Member of the Erie County Legislature from the 3rd district
- In office 1975–1981
- Preceded by: Dennis Gorski
- Succeeded by: Barry L. Robinson

Personal details
- Born: February 14, 1949 (age 77) Buffalo, New York, U.S.
- Party: Democratic
- Other political affiliations: Working Families

= William Stachowski =

American politician

William T. Stachowski (born February 14, 1949) is an American politician from New York.

==Biography==
Stachowski attended Bishop Ryan High School in Buffalo, New York. He graduated from the College of the Holy Cross in Worcester, Massachusetts, where he played Varsity Football. He was All New England and won the Davitt award as the Holy Cross best defensive player. He entered politics as a Democrat, and was a member of the Erie County Legislature (3rd D.). In November 1981, he was elected to the New York State Senate, to fill the vacancy caused by the resignation of Raymond F. Gallagher, and took his seat during a special session on December 3, 1981.

He was re-elected many times, and remained in the Senate until 2010, sitting in the 184th, 185th, 186th, 187th, 188th, 189th, 190th, 191st, 192nd, 193rd, 194th, 195th, 196th, 197th and 198th New York State Legislatures.

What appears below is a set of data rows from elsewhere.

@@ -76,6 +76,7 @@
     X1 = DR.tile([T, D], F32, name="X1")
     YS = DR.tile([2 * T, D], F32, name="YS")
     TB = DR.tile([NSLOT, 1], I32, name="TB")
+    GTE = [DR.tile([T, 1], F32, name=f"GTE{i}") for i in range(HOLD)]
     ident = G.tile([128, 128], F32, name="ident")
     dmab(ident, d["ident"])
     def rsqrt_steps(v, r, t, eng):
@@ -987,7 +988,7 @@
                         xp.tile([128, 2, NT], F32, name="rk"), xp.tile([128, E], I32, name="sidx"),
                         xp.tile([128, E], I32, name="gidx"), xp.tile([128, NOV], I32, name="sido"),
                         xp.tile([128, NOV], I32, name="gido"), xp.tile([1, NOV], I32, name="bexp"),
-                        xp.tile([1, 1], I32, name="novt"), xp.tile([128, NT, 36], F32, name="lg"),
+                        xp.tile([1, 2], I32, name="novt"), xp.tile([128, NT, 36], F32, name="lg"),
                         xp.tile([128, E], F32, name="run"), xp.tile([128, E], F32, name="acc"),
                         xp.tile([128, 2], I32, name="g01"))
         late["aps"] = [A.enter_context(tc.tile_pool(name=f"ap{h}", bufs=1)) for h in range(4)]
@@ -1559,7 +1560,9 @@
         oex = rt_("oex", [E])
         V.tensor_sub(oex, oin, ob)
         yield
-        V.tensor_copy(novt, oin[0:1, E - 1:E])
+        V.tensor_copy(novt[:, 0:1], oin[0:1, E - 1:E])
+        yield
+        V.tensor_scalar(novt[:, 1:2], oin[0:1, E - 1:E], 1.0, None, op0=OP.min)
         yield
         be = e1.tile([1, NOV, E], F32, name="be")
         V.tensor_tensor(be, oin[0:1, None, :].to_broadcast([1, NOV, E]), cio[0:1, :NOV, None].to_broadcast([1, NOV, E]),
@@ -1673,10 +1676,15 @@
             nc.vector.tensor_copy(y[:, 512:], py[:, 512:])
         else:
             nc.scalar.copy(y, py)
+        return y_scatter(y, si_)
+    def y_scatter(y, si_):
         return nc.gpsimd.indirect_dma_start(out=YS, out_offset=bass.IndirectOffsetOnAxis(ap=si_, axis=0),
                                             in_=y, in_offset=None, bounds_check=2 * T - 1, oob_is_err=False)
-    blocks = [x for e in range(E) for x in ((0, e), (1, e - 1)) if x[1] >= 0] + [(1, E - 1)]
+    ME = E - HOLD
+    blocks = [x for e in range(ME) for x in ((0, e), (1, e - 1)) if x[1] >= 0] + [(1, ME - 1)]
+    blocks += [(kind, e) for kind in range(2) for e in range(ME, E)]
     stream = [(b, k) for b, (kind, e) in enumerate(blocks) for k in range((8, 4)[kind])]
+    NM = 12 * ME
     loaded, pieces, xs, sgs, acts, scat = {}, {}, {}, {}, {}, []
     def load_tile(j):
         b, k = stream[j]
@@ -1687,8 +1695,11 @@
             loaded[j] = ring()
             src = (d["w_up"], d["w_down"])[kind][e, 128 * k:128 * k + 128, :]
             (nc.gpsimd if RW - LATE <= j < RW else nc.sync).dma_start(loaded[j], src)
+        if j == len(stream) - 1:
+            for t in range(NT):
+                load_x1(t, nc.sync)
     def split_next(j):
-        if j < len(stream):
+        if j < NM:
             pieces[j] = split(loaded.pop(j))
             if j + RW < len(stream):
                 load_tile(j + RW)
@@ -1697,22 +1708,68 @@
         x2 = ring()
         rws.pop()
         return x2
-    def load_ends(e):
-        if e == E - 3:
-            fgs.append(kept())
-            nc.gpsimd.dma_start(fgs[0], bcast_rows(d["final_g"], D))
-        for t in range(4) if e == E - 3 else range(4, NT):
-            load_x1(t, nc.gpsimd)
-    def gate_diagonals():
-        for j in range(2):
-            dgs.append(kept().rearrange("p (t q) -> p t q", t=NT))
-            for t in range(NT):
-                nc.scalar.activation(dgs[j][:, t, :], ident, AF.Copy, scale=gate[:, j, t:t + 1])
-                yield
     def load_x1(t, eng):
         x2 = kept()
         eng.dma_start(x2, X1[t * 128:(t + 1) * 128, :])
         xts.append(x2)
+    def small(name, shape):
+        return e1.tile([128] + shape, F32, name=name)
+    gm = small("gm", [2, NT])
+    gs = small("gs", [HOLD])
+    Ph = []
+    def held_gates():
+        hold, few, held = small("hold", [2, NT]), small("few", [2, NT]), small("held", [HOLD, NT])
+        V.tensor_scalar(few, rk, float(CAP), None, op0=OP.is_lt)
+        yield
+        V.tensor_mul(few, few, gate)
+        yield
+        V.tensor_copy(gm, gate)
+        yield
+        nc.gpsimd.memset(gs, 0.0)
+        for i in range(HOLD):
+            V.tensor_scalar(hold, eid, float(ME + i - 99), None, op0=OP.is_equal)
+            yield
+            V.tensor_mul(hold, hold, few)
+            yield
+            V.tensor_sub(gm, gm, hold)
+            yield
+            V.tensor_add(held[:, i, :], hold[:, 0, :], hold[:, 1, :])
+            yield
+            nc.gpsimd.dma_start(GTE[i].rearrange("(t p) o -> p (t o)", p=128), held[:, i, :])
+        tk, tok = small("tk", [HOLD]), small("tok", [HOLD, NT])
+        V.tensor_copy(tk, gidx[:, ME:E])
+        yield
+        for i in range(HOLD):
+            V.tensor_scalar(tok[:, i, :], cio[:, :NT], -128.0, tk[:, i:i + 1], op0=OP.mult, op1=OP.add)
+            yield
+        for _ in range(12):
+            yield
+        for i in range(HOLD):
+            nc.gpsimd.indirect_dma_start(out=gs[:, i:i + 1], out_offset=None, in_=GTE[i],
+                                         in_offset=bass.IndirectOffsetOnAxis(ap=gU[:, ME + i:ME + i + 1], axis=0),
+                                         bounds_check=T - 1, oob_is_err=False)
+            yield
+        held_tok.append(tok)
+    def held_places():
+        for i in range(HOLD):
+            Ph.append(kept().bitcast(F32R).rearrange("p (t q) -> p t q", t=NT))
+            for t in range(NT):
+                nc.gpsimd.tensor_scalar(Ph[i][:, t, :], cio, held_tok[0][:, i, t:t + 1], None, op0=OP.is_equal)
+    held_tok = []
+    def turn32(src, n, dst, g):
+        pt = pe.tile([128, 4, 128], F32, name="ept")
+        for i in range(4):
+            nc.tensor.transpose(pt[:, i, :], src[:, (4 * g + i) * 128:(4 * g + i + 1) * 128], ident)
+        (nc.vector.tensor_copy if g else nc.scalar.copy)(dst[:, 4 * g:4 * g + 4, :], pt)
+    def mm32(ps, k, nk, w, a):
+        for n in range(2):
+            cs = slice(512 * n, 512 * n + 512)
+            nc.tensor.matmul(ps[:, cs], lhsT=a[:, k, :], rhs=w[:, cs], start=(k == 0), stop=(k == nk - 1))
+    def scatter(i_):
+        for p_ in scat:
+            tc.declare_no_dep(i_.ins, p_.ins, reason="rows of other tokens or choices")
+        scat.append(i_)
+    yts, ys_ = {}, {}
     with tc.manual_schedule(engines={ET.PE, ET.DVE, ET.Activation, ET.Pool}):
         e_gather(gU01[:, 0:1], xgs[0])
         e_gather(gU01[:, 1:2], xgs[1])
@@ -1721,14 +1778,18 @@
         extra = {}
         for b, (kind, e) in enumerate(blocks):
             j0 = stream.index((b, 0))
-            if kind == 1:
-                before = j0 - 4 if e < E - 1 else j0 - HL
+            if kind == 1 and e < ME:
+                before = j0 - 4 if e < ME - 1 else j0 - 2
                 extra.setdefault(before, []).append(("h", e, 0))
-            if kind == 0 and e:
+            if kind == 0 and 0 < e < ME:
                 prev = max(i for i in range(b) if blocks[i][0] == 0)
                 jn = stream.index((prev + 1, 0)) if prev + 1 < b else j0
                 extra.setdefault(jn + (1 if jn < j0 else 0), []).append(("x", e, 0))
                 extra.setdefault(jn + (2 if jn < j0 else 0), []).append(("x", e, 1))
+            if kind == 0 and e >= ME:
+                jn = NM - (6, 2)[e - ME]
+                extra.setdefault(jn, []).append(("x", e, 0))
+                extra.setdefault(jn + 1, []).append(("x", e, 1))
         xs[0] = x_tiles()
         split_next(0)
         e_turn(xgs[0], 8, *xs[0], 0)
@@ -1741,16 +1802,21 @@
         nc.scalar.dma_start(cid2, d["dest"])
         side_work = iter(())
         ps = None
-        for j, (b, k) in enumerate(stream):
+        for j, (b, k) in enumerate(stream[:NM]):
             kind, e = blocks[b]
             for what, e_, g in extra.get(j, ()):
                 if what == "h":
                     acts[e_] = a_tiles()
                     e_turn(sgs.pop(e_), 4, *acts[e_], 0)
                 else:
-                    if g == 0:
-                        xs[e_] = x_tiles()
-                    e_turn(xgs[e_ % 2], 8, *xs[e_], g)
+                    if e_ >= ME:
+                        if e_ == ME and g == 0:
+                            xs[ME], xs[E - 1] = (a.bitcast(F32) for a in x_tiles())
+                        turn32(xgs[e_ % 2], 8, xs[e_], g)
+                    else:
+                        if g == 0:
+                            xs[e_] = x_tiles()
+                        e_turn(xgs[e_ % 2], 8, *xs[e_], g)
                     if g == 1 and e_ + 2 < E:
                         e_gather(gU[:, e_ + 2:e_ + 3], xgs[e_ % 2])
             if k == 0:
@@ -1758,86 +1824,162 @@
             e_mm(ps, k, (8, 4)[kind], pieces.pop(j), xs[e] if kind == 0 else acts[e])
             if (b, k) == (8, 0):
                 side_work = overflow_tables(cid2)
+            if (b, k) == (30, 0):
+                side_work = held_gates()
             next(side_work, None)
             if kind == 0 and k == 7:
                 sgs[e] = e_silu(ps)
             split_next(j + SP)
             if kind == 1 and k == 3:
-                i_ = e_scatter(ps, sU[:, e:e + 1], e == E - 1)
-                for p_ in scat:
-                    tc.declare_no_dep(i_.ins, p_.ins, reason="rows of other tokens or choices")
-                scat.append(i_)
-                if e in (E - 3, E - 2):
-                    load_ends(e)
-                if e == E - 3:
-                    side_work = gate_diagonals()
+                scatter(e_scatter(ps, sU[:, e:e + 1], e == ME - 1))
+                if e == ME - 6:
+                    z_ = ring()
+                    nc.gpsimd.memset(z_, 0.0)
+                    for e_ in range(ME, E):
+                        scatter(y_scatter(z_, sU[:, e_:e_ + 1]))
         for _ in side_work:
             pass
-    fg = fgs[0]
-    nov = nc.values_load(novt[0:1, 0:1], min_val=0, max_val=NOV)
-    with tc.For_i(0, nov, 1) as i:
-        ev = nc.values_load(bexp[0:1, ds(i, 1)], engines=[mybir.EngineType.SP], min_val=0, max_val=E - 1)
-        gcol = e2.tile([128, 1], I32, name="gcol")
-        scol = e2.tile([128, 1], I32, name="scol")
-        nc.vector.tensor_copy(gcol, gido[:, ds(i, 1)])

Stachowski chaired the Commerce, Economic Development and Small Business Committee. This committee works closely with the Empire State Development Corporation. Stachowski also sat on the Public Authorities Control Board and the Legislative Commission on the Development of Rural Resources. He was also a member of the Upstate Caucus

On December 2, 2009, Stachowski was one of eight Democratic state senators to vote against legislation which would legalize same-sex marriage in New York. This legislation would fail to pass the Senate.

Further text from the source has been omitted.